Upon his return, Elizabeth and William (who've become quite attached to Katie over her stay with them), propose to adopt her, an idea Jake flatly rejects. He struggles to cope as a single father, however, with his seizures returning (a fact he hides). Due to his brain damage, Jake's writing suffers, resulting in his next book being panned by critics, with his own publishing company choosing not to market it widely.

Due to his difficulties, Elizabeth and William sue Jake for custody, which he fears they can win. He writes an entire book with a burst of inspiration, angering Katie in the process by neglecting her. The lawsuit against Jake is dropped when William is revealed to have impregnated his secretary and Elizabeth files for divorce. Jake manages to finish writing his book Fathers and Daughters, but his seizures later result in his accidental death due to a head injury when he falls in the bathroom. His final book wins him a posthumous Pulitzer.

25 years later, Katie attends graduate school and is studying psychology. It's shown that she's quite promiscuous, taking a guy she's just met into the bathroom and having sex with him. She rebuffs any more intimate relationship.

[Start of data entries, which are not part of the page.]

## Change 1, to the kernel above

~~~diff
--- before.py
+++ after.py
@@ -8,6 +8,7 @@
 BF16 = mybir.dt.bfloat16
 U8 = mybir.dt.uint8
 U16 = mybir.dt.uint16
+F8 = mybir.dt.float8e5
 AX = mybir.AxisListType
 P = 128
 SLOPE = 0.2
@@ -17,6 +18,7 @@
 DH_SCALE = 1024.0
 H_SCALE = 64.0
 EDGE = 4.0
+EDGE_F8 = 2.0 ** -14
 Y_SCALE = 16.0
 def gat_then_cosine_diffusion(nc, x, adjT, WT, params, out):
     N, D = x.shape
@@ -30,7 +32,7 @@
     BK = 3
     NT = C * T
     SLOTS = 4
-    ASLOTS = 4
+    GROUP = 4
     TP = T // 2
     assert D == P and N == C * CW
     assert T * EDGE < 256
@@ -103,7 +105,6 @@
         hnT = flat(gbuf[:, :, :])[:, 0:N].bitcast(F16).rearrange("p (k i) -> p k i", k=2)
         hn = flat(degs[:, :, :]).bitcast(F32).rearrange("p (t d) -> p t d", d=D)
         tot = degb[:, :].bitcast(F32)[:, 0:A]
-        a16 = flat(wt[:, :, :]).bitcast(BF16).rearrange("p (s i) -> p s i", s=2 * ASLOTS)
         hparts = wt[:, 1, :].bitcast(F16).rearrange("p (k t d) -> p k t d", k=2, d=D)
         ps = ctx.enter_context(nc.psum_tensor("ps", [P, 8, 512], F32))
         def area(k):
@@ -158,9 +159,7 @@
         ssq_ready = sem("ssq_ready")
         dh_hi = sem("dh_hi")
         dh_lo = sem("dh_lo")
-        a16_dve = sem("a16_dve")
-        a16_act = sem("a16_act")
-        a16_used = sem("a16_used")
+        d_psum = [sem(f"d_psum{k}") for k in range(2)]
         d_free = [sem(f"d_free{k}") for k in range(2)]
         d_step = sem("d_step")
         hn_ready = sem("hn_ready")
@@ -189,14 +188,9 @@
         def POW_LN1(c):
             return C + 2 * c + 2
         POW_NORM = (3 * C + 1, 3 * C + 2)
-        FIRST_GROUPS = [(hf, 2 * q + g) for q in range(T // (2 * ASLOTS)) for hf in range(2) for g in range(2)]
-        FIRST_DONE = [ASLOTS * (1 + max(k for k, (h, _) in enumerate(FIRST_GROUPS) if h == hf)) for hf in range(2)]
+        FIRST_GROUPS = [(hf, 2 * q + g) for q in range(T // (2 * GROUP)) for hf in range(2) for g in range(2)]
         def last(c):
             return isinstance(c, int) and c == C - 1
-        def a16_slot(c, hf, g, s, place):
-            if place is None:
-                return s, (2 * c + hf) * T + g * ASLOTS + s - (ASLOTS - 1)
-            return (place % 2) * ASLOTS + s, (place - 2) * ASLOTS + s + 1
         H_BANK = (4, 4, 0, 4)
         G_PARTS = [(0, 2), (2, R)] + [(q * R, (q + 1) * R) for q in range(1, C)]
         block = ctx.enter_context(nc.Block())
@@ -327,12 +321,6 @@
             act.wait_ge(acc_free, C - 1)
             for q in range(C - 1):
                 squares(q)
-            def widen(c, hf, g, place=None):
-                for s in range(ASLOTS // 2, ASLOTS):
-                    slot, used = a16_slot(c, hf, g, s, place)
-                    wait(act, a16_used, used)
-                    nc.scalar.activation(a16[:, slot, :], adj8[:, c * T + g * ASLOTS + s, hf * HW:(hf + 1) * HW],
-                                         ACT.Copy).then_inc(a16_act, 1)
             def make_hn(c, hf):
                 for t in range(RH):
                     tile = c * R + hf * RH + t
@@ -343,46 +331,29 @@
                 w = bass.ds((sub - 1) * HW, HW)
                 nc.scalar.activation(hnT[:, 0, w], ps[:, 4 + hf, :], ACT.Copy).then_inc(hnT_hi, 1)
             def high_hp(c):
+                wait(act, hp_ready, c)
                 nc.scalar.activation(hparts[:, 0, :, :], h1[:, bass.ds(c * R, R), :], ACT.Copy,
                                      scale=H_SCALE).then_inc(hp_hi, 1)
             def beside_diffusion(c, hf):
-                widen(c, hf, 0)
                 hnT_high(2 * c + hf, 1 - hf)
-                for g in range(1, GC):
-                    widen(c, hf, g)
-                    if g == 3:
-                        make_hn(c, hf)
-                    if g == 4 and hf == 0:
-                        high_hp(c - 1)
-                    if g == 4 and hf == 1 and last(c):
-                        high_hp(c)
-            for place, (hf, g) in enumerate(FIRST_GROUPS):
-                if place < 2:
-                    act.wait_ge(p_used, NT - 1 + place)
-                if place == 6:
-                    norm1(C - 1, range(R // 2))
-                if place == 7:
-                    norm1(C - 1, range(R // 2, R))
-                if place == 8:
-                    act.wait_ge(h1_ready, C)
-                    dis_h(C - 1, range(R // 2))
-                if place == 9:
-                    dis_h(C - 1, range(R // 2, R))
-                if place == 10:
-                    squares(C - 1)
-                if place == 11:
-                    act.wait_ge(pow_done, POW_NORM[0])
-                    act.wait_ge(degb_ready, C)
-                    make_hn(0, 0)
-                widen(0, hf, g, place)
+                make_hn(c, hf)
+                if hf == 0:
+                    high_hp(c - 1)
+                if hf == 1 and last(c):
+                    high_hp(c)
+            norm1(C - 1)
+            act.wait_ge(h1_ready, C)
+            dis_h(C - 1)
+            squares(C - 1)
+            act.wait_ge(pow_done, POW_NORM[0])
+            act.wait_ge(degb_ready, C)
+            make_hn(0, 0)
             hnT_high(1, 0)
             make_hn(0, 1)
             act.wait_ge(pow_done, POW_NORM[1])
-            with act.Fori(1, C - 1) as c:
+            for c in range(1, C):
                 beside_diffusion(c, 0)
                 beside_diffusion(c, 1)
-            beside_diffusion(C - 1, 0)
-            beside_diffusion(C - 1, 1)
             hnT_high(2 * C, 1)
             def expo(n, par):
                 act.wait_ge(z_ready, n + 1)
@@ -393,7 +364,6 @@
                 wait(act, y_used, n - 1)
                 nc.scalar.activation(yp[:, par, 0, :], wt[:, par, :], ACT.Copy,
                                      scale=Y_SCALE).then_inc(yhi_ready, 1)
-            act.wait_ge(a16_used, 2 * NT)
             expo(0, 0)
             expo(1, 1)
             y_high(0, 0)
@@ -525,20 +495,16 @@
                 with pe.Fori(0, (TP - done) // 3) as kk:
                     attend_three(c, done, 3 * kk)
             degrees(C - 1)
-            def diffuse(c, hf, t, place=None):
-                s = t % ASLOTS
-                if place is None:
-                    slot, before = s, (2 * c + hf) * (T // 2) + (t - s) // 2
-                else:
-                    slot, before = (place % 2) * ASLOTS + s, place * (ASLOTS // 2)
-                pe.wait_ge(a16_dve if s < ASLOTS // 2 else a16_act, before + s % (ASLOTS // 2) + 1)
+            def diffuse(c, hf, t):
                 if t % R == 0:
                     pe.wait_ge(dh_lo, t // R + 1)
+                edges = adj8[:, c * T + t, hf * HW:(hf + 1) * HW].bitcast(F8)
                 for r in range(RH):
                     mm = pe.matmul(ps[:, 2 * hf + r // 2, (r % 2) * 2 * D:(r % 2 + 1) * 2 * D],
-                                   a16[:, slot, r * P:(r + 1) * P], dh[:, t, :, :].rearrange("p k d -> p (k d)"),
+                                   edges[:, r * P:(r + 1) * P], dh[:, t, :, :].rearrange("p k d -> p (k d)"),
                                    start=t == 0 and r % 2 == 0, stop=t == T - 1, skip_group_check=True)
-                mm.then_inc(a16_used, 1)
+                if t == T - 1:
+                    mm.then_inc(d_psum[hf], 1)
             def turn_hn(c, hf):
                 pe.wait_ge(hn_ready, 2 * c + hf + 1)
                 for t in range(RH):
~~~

Katie becomes a social worker and connects with a girl named Lucy. She, like her, has lost her mother and has refused to speak since her death. Katie continues her pattern of one-night stands before meeting Cameron, a man who has idolized her father's work, and they begin a relationship.

With Katie's help, Lucy improves greatly to the point that she's adopted, though Katie is hurt by hearing that they'll have no further contact. Though she grows closer to Cameron, Katie is still dealing with intimacy issues such as being afraid of losing Cameron.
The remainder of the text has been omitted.